Data records:
****

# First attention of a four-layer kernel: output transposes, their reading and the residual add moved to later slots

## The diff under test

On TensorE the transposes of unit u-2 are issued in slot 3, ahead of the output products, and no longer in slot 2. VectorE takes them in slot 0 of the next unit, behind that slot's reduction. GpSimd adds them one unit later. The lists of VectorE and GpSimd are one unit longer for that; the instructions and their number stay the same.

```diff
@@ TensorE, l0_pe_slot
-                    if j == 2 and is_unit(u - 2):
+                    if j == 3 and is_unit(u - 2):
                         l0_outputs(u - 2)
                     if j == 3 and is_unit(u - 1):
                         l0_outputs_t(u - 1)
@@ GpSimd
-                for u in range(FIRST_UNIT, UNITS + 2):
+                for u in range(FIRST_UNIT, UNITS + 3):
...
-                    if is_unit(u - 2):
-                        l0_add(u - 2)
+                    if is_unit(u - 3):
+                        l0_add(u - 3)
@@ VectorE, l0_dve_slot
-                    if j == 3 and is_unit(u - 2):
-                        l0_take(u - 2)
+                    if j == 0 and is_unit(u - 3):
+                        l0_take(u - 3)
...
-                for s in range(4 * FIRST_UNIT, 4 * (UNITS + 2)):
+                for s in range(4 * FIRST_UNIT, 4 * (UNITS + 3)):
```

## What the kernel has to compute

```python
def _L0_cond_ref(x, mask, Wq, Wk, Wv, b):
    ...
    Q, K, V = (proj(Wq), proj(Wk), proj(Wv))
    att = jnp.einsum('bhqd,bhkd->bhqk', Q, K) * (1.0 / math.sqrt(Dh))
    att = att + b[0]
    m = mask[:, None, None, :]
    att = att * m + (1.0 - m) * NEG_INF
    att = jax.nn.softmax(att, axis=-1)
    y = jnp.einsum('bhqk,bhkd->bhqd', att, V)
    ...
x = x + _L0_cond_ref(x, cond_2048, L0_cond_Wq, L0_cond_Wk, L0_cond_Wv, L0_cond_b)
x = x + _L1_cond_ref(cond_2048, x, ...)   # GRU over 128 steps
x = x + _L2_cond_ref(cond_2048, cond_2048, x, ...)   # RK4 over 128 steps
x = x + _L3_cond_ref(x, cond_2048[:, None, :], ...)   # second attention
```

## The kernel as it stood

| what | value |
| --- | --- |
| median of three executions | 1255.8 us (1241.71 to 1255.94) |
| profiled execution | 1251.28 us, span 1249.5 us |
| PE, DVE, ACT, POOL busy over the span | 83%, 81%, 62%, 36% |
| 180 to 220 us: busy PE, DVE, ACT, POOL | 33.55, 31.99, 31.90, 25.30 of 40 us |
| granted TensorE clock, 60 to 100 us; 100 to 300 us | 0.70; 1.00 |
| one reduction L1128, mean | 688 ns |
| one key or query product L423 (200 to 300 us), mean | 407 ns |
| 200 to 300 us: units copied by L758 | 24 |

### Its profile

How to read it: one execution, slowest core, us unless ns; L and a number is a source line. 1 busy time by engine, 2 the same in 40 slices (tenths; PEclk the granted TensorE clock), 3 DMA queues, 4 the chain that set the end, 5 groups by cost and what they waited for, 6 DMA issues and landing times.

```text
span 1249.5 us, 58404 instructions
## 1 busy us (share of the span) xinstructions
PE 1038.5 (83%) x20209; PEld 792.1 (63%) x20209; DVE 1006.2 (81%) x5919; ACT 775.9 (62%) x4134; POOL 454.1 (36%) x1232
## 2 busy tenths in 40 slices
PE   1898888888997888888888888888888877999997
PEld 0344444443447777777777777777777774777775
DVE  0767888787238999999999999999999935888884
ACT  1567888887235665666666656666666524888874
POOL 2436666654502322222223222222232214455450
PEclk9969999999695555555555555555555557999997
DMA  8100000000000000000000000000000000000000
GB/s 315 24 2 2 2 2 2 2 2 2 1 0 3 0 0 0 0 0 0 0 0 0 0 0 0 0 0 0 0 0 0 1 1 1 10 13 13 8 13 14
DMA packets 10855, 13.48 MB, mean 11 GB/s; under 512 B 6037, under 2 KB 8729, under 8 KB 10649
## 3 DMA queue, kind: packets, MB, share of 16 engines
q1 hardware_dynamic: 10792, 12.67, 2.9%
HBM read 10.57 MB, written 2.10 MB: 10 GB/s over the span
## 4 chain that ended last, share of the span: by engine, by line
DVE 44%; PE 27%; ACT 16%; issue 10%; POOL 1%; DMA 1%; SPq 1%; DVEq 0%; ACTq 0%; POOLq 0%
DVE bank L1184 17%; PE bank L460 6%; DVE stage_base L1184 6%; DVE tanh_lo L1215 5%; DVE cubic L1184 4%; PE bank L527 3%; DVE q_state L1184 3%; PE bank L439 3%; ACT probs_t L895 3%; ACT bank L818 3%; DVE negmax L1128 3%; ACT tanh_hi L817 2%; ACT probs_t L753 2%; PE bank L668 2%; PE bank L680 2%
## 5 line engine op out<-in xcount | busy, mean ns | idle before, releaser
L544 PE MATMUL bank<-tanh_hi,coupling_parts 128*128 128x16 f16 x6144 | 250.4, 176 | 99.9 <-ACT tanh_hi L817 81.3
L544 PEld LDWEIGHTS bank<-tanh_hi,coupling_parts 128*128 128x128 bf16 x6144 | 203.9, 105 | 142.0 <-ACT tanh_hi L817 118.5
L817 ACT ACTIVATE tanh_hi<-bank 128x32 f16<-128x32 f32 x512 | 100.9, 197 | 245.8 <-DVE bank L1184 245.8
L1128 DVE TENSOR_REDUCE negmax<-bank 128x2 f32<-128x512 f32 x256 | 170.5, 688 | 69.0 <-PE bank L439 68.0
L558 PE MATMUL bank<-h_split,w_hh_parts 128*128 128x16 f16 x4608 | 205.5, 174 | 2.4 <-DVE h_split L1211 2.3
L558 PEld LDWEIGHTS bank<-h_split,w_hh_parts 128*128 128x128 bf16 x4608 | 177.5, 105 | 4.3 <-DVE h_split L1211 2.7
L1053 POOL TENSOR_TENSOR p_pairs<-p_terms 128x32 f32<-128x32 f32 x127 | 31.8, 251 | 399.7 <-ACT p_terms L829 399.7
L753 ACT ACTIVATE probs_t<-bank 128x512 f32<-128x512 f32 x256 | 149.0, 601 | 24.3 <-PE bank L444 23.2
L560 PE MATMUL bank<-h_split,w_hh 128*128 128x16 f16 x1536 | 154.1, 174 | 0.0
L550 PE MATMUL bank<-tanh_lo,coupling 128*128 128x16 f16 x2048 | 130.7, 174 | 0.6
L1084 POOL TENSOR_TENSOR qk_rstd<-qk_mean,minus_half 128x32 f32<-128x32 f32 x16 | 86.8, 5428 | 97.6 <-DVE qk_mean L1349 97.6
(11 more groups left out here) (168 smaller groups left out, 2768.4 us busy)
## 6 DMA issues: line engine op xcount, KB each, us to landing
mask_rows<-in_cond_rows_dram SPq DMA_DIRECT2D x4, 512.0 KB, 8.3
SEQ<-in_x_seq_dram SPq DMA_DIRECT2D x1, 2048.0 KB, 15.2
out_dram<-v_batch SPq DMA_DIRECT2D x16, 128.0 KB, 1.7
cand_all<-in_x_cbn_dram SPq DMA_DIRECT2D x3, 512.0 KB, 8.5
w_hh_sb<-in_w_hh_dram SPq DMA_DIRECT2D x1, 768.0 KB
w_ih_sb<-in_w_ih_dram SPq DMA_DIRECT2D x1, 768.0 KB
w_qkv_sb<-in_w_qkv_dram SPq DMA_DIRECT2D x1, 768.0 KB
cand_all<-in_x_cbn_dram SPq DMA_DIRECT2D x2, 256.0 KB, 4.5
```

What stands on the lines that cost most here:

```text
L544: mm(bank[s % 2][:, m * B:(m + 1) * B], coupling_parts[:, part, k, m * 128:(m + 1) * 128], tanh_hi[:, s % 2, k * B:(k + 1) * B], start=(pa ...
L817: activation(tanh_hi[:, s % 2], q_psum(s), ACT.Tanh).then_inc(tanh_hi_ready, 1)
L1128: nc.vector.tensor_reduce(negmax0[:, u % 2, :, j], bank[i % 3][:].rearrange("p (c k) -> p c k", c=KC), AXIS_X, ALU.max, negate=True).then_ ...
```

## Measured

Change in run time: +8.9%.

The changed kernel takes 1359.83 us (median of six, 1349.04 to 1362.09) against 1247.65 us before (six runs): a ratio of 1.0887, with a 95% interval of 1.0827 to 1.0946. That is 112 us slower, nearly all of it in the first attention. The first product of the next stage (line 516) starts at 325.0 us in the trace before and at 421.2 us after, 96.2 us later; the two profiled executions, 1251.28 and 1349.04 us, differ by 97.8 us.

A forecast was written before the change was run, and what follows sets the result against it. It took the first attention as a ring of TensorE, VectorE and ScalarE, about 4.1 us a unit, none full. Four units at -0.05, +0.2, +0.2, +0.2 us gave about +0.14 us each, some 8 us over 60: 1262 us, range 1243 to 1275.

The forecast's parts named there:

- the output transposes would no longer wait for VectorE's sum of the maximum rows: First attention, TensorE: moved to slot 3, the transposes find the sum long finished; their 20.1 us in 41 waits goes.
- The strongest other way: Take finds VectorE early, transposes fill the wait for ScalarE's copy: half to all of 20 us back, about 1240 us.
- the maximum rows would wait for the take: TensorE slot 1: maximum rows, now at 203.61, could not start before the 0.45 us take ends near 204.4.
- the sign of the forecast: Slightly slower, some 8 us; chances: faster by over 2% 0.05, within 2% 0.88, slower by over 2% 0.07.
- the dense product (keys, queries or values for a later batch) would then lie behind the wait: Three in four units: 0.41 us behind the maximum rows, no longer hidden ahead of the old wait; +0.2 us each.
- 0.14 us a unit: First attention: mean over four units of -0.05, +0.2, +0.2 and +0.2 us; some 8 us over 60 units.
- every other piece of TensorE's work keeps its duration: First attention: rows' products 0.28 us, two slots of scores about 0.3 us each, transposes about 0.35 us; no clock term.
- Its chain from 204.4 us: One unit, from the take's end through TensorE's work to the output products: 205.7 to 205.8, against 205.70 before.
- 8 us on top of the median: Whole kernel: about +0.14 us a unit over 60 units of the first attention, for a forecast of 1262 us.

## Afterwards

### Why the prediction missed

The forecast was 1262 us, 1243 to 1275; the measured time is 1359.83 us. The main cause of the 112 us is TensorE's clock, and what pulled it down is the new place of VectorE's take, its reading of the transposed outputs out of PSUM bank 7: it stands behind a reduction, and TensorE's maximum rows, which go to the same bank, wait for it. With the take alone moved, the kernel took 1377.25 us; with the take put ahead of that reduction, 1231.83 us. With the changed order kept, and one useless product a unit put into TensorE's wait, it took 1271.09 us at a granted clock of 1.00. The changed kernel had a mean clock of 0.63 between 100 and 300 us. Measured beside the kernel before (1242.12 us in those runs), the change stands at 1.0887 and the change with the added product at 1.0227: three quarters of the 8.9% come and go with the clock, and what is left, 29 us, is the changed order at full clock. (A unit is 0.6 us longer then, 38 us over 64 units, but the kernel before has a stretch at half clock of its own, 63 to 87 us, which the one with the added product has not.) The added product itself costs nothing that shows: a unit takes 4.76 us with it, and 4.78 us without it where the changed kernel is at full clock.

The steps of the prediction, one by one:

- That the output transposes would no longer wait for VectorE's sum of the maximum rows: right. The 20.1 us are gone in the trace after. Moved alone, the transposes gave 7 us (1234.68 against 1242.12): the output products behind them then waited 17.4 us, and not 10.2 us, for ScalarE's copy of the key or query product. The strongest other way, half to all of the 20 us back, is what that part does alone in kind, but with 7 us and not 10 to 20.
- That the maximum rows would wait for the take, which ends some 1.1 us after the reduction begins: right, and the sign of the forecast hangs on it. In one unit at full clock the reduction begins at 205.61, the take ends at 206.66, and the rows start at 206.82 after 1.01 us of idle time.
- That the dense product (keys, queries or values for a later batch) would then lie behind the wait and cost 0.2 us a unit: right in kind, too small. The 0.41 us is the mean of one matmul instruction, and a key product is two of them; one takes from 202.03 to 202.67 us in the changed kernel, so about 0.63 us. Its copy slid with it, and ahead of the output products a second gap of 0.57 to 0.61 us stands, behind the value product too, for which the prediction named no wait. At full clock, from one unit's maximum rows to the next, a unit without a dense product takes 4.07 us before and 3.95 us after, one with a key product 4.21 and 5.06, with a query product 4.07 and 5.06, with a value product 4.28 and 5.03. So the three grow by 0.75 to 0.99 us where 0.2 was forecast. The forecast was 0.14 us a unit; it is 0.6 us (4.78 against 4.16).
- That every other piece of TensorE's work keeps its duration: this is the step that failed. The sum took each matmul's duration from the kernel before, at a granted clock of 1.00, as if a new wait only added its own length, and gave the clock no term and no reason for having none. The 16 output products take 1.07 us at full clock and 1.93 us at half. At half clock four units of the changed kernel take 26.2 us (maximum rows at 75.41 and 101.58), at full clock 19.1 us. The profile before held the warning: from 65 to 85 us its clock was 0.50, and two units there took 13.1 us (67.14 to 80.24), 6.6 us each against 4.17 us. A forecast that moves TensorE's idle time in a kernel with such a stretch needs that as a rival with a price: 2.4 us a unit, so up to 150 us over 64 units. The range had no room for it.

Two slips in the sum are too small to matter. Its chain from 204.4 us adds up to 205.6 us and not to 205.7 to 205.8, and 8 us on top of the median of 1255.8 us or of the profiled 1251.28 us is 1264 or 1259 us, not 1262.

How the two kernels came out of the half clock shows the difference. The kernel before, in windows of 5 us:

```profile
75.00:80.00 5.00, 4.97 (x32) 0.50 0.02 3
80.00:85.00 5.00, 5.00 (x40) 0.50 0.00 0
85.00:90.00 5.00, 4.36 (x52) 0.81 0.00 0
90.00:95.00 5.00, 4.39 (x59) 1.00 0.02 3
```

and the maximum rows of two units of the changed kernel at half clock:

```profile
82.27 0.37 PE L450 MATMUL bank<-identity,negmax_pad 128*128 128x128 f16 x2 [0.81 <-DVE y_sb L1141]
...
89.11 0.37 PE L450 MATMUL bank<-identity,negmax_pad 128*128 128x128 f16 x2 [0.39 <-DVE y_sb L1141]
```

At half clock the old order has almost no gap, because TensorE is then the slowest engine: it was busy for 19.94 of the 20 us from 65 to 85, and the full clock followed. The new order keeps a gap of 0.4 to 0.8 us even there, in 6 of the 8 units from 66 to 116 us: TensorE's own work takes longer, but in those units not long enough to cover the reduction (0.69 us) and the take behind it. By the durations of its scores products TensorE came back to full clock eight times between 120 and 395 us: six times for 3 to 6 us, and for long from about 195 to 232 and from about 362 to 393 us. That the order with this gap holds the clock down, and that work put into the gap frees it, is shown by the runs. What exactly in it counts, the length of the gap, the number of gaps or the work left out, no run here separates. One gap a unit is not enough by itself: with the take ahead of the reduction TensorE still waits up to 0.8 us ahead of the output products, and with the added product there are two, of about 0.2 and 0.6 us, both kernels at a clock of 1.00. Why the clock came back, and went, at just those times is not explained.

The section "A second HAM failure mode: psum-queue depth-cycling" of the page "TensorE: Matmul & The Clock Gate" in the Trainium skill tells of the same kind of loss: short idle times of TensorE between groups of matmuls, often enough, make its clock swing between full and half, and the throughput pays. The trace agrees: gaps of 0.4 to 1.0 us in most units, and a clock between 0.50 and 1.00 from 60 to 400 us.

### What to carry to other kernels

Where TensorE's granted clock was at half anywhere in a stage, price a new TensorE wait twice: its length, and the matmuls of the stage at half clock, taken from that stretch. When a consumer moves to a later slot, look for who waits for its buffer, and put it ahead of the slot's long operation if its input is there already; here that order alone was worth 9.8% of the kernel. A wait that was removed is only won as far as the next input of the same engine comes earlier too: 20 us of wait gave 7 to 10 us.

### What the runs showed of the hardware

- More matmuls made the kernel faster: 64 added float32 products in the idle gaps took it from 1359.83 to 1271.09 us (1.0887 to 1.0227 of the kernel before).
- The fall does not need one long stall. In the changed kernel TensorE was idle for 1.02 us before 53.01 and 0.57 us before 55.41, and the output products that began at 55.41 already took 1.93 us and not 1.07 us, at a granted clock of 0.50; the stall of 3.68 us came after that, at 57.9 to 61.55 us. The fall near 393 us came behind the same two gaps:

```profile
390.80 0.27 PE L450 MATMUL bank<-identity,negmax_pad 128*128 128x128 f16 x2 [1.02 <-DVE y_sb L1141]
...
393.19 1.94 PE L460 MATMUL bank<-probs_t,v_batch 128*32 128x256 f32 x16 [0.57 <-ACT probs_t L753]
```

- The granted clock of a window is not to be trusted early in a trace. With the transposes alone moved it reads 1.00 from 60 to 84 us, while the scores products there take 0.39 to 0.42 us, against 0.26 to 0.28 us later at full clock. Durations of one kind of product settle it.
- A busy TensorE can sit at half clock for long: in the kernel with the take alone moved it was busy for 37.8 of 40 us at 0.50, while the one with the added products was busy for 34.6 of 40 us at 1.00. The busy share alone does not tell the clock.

****

YOUR OBJECTIVE: Go through the records above and return every line that holds the string "landing".

RESULT:
How to read it: one execution, slowest core, us unless ns; L and a number is a source line. 1 busy time by engine, 2 the same in 40 slices (tenths; PEclk the granted TensorE clock), 3 DMA queues, 4 the chain that set the end, 5 groups by cost and what they waited for, 6 DMA issues and landing times.
## 6 DMA issues: line engine op xcount, KB each, us to landing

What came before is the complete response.